Medical students in solidarity: Black Lives Matter

Breonna Taylor. Ahmaud Arbery. George Floyd.

We speak their names out when they no longer can.

As a medical student, I have learned and recognized the many prejudices underlying our healthcare system against persons of color. Racism runs rampant in hospitals and clinics – places that are meant to heal, not to hurt. Black patients, in particular, suffer biases that result in disparities and even outcomes in their health. Racial bias affects African-American students even before they enter medical school. We need more anti-racism training in the curricula.

I write to express solidarity and support of my black classmates and friends. I, along with so many others, grieve for the families of Breonna Taylor, Ahmaud Arbery, George Floyd, and the many people whose names we do not know. What grieves me even more is that the events that have occurred these past few days are unfortunately not new. Black lives have long been suffering at the hands of police brutality and structural violence. What haunts me are the words from a classmate: the next hashtag might not be so removed from our community.

George Floyd cried out, “I can’t breathe.” When a patient cries out, “I can’t breathe,” people run into action. It’s an alarming phrase. It’s a medical emergency. A human being cannot go without a few minutes without oxygen. The ABC protocol (Airway, Breathing, Circulation) is launched. Healthcare providers hurry to assess and try to save the patient. It angers and grieves me that the basic human necessity for air, for oxygen, was denied to him. He was robbed of breath. And so, we cry out on behalf of George Floyd.

We recognize our own faults within the medical community. Though we strive to ensure that the culture within medical schools and clinical settings are inclusive, we recognize that medical education and training at large have historically or presently participated in acts of injustice. We look to continually change and be renewed so that schools, residencies, hospitals, and all clinical settings become places of diversity, inclusivity, and healing.

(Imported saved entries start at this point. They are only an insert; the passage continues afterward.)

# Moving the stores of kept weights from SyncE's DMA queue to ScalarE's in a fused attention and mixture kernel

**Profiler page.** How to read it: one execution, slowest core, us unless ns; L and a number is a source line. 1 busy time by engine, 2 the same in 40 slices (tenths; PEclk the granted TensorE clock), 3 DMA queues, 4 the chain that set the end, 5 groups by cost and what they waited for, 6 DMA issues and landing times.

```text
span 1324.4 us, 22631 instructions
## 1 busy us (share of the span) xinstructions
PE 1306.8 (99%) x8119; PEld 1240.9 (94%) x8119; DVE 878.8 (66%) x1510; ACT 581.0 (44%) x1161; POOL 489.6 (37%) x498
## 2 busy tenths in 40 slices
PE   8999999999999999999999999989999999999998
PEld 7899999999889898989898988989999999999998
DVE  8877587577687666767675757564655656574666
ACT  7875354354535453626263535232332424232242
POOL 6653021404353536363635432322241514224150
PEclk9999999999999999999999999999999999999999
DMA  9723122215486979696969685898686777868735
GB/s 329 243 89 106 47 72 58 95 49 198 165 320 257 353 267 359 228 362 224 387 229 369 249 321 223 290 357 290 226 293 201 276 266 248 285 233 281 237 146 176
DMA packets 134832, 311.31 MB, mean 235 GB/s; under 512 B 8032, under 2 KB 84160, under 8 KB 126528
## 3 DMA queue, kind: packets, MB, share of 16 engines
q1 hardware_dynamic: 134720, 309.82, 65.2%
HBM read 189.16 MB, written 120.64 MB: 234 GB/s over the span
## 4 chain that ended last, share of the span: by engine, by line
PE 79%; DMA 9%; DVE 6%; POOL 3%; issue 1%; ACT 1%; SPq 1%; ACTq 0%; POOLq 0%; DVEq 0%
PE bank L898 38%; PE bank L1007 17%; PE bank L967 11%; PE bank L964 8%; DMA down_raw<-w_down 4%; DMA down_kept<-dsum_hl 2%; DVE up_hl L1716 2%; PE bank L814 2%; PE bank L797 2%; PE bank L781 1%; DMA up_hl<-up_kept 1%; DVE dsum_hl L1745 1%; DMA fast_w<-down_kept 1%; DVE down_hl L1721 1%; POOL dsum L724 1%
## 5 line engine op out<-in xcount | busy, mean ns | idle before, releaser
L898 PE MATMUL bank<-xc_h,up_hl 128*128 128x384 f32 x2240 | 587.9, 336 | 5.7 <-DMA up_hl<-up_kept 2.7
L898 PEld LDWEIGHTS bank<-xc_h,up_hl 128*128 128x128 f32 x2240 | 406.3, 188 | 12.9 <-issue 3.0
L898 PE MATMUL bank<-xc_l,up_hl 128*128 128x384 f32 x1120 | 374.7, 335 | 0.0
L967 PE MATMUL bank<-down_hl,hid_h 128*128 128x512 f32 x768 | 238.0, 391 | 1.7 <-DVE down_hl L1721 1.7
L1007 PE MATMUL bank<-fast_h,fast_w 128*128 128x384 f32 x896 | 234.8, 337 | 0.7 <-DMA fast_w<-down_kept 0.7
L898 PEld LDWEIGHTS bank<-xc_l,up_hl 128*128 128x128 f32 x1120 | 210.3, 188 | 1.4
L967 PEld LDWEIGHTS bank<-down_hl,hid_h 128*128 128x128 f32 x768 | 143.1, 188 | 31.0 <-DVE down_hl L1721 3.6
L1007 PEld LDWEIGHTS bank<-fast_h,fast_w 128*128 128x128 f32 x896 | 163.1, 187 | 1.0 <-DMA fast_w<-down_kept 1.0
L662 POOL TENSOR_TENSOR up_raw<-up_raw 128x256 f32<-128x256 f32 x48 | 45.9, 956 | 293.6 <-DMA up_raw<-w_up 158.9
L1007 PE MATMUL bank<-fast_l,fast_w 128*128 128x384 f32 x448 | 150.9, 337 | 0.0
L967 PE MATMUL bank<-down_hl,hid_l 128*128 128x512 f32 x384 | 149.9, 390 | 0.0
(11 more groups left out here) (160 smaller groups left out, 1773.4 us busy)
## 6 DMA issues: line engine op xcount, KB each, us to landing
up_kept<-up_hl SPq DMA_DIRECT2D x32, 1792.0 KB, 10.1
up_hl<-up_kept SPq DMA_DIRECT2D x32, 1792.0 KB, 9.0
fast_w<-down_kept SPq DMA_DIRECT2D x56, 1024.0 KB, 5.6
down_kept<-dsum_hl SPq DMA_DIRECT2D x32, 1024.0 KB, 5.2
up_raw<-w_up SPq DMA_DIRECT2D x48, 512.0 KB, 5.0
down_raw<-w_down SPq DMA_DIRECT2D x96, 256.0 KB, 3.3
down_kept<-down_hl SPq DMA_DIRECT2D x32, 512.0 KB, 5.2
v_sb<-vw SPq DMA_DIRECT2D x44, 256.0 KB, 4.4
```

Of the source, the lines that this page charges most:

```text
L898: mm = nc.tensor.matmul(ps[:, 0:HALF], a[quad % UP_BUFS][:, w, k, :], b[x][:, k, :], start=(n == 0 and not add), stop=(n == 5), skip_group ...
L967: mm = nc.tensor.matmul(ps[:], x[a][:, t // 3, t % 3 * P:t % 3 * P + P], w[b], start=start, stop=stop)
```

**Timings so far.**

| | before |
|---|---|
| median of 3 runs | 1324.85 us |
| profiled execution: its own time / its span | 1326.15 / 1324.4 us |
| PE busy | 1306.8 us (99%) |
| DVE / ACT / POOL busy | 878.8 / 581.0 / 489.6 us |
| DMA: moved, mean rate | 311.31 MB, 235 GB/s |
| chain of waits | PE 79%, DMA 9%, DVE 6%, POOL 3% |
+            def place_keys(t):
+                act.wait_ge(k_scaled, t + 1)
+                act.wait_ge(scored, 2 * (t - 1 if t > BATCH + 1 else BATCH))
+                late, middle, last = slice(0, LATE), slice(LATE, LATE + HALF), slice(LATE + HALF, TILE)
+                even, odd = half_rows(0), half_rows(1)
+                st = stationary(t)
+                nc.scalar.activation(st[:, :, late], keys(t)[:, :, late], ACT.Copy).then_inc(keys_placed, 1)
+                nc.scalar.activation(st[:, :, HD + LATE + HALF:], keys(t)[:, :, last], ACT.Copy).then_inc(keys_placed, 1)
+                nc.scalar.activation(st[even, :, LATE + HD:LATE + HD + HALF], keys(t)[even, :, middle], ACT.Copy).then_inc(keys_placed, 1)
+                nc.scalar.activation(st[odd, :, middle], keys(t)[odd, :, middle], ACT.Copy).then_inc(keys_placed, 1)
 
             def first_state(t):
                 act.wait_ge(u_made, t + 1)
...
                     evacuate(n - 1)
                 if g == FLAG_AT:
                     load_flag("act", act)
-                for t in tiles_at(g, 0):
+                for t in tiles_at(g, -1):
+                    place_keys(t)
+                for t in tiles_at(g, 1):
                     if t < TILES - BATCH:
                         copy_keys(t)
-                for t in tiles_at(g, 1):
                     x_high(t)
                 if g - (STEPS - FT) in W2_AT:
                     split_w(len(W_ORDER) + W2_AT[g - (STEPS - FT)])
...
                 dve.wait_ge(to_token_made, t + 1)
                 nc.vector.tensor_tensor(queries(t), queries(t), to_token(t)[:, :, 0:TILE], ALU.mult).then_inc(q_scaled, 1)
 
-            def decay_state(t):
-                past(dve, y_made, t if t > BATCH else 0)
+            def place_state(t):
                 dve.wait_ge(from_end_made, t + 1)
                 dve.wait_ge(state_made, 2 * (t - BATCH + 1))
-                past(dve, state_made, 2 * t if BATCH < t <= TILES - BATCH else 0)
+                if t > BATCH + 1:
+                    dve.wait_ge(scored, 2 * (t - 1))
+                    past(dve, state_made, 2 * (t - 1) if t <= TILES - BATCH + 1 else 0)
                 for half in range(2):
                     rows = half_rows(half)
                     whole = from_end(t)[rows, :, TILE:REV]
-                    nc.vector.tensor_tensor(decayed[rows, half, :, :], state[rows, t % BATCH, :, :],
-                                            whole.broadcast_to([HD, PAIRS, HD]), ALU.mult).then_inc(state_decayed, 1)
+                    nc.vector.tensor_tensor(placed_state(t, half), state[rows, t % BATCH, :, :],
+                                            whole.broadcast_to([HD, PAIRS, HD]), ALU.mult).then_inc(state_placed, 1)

As physicians in training, we vow to work on dismantling discriminatory practices and opposing racist policies within our institutions. We strive to tear down our own inherent biases, to educate ourselves and take action. I want to learn how to be an effective ally.

The weeds that stem from institutions need to be eradicated; change must be upstream. The generational pain and cycle of violence need to be broken. Sadly, it will not happen overnight. But I hope to use whatever voice I have to speak out and speak up right now.

Anna Delamerced is a medical student.